第1章 出会い
その後も体育館内で練習の準備をしている様子を眺めていると、ちらほらと他の部員も集まり始めた。
「おー、やってるやってる」
「あ、大地、おせーぞー!もう新入部員候補が数人来てるんだからな!」
菅原先輩に大地と呼ばれたその人は、言われなくても部長さんかな?と思わせる風格と威厳があった。

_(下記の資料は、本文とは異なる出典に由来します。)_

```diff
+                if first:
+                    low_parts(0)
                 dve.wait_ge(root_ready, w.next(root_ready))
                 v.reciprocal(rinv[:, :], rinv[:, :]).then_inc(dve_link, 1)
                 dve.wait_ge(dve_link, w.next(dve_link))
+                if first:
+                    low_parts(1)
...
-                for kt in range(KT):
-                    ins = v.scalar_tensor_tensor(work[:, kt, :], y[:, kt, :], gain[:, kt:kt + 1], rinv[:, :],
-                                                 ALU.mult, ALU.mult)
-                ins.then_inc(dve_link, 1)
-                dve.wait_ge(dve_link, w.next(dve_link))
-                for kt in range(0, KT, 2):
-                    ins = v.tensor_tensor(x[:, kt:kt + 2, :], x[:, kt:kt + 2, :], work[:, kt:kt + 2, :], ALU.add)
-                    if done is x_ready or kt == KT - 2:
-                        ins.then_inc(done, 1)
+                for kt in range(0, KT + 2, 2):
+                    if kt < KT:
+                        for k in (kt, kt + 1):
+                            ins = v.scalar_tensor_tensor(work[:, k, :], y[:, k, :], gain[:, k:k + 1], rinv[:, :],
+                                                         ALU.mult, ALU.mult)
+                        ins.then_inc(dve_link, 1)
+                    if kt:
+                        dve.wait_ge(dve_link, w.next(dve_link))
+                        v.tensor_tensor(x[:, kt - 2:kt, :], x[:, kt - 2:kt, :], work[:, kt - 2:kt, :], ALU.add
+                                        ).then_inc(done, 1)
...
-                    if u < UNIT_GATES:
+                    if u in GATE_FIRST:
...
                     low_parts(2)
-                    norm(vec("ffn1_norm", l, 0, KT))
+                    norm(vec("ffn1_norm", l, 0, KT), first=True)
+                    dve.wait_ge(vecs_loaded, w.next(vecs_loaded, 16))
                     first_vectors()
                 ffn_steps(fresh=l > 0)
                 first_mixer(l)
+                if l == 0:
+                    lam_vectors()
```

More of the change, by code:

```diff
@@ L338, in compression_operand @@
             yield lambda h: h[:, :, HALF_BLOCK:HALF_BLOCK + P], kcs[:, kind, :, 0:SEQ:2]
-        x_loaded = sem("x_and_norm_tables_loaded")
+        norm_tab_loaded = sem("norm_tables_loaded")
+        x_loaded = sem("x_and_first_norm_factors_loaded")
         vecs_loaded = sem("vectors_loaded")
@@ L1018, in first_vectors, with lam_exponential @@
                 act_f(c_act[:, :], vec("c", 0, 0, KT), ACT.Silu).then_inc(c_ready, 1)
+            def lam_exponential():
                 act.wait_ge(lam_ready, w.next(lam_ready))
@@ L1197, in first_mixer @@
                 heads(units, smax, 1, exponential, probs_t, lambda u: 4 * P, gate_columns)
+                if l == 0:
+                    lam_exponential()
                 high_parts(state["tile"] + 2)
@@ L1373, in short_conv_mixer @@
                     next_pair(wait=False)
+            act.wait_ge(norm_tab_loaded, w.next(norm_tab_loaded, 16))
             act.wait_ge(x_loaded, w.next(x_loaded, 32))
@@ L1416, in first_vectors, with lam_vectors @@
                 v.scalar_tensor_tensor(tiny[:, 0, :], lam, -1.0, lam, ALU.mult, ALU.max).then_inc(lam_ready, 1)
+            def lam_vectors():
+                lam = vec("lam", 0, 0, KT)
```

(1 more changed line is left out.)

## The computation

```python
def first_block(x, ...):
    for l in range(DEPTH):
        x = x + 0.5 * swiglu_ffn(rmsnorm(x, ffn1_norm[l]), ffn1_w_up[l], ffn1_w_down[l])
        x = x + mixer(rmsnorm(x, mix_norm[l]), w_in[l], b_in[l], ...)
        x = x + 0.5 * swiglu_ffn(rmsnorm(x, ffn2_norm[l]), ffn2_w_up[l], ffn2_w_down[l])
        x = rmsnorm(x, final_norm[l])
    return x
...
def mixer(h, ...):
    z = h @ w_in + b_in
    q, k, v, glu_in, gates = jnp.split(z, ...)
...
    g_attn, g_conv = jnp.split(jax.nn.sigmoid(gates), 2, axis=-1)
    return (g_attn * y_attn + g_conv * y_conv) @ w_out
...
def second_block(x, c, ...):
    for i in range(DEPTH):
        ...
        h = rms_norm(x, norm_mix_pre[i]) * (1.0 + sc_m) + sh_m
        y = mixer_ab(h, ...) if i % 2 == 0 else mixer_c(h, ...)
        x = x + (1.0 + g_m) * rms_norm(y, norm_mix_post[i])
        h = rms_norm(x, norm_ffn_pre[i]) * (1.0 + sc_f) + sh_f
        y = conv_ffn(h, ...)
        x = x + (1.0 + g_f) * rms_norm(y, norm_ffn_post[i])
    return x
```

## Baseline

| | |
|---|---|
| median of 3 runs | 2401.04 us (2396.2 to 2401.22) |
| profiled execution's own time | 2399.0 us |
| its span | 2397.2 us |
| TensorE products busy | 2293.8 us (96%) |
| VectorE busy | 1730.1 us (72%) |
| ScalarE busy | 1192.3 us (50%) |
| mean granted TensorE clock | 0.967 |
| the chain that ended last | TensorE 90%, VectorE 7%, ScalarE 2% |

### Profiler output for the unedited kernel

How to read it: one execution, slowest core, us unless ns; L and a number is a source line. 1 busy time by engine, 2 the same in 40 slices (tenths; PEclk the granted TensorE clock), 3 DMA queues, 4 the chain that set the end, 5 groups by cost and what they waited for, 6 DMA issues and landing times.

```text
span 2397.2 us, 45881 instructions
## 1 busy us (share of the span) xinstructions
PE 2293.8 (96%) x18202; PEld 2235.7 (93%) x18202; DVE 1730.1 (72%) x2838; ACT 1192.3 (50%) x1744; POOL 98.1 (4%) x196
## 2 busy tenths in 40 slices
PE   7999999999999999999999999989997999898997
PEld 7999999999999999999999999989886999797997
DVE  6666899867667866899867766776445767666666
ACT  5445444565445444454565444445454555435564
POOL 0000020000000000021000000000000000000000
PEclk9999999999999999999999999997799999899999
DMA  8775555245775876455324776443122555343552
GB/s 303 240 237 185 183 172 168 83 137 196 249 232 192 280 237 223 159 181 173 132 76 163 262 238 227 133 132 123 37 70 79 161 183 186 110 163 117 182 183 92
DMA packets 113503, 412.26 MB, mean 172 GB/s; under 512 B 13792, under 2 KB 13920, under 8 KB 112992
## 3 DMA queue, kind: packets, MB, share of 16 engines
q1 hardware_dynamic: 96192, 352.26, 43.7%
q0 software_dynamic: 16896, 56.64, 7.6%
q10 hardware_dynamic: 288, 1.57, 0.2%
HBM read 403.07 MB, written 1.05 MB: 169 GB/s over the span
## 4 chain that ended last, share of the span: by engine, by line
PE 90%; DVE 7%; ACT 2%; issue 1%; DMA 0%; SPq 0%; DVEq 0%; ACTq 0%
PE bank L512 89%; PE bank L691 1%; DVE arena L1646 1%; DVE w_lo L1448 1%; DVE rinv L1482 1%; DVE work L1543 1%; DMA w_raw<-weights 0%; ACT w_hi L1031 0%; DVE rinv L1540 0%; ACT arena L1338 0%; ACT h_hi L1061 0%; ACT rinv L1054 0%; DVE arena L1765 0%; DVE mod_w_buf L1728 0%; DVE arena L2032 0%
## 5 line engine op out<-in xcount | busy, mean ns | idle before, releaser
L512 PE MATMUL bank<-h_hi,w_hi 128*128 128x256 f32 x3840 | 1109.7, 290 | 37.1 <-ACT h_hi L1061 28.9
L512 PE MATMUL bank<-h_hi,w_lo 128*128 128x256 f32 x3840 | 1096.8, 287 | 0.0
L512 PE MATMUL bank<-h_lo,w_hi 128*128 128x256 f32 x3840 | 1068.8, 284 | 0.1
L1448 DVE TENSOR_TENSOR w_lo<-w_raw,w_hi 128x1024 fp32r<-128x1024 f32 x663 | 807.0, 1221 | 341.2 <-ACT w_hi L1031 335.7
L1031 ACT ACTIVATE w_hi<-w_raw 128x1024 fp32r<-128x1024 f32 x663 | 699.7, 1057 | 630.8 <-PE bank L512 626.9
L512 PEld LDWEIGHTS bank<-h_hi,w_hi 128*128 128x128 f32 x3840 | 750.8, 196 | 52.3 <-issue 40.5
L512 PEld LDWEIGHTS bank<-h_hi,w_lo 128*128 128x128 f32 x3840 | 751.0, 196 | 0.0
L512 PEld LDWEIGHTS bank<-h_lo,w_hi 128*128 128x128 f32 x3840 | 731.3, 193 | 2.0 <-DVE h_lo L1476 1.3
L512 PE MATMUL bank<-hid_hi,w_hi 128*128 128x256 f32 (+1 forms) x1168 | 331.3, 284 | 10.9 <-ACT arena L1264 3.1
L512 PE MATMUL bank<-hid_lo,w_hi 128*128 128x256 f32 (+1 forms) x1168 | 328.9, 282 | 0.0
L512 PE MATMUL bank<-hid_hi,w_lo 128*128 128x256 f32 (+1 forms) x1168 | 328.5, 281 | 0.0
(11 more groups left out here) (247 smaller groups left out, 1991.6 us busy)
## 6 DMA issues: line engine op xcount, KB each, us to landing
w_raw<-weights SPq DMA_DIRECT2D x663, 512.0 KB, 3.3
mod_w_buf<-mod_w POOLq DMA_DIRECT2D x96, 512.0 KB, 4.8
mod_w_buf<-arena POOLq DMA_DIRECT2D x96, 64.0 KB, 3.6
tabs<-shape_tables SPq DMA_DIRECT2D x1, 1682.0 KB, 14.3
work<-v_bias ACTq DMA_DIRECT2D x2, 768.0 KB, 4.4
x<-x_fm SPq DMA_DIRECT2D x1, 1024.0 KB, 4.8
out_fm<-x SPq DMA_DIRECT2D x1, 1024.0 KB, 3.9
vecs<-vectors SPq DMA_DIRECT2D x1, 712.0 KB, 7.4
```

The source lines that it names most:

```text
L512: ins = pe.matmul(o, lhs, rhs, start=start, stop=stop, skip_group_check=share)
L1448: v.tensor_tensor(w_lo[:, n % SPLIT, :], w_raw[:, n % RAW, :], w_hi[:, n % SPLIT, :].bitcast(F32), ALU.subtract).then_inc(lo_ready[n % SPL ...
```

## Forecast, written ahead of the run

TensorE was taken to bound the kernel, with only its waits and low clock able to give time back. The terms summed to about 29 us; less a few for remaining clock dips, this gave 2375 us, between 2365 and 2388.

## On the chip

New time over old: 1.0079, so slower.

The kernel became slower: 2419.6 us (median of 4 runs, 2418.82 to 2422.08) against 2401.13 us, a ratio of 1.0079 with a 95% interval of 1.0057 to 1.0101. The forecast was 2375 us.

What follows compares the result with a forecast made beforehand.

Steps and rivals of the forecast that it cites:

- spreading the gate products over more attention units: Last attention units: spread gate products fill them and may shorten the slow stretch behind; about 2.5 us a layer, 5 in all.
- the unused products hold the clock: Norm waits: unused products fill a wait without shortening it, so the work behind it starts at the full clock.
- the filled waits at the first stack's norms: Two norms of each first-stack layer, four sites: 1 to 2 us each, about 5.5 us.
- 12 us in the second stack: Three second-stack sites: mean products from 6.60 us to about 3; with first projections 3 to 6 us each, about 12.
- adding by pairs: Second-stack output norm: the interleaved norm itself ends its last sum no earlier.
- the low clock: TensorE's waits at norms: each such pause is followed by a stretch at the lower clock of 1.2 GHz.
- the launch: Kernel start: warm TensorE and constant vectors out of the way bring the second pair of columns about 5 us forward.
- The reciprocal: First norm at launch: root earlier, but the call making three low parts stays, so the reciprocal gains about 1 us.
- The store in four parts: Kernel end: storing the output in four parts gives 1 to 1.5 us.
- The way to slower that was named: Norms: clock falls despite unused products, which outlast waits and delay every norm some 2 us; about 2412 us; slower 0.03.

「君はマネージャー希望かな?もしかして清水が声かけた子だったりして」
「ごめん大地、そのくだりもう一通り終わったんだ。彼女はマネージャー希望だけど、新入部員の1年が連れてきたんだよ。んで、今日は見学。してくんだよね?」
「はっ…はい!!」
菅原先輩のおかげで何回も同じやり取りをしなくて済みそうだ。
あと何人やってくるのかも分からないし、すごくありがたい。
「「ヘイ!1年ガール!ヘイ!!」」
声の方を見ると、二人の先輩らしき人が目をキラキラさせて立っていた。
「ようこそ烏野高校排球部へ!!俺は2年の田中だ!田中先輩と呼んでくれ!!」
「女子が増えるのは本当にありがたいことだ…!同じく2年、西谷だ!1年ガールよ…スーパーリベロのこの俺に惚れるなよ?」
どう反応していいか困っていると、また菅原先輩が助けてくれる。
「ごめんなー、バカで。適当にあしらっていいからな!」
「スガさーんそりゃないっすよー」
「…あははっ」
思わず笑ってしまう。
何だか面白そうな人たちだ。
「「「「…………」」」」」
「…え?あ、あれっ…ごめんなさい!私笑ったりして…」
気付けば先輩たちに笑っているところを凝視されていた。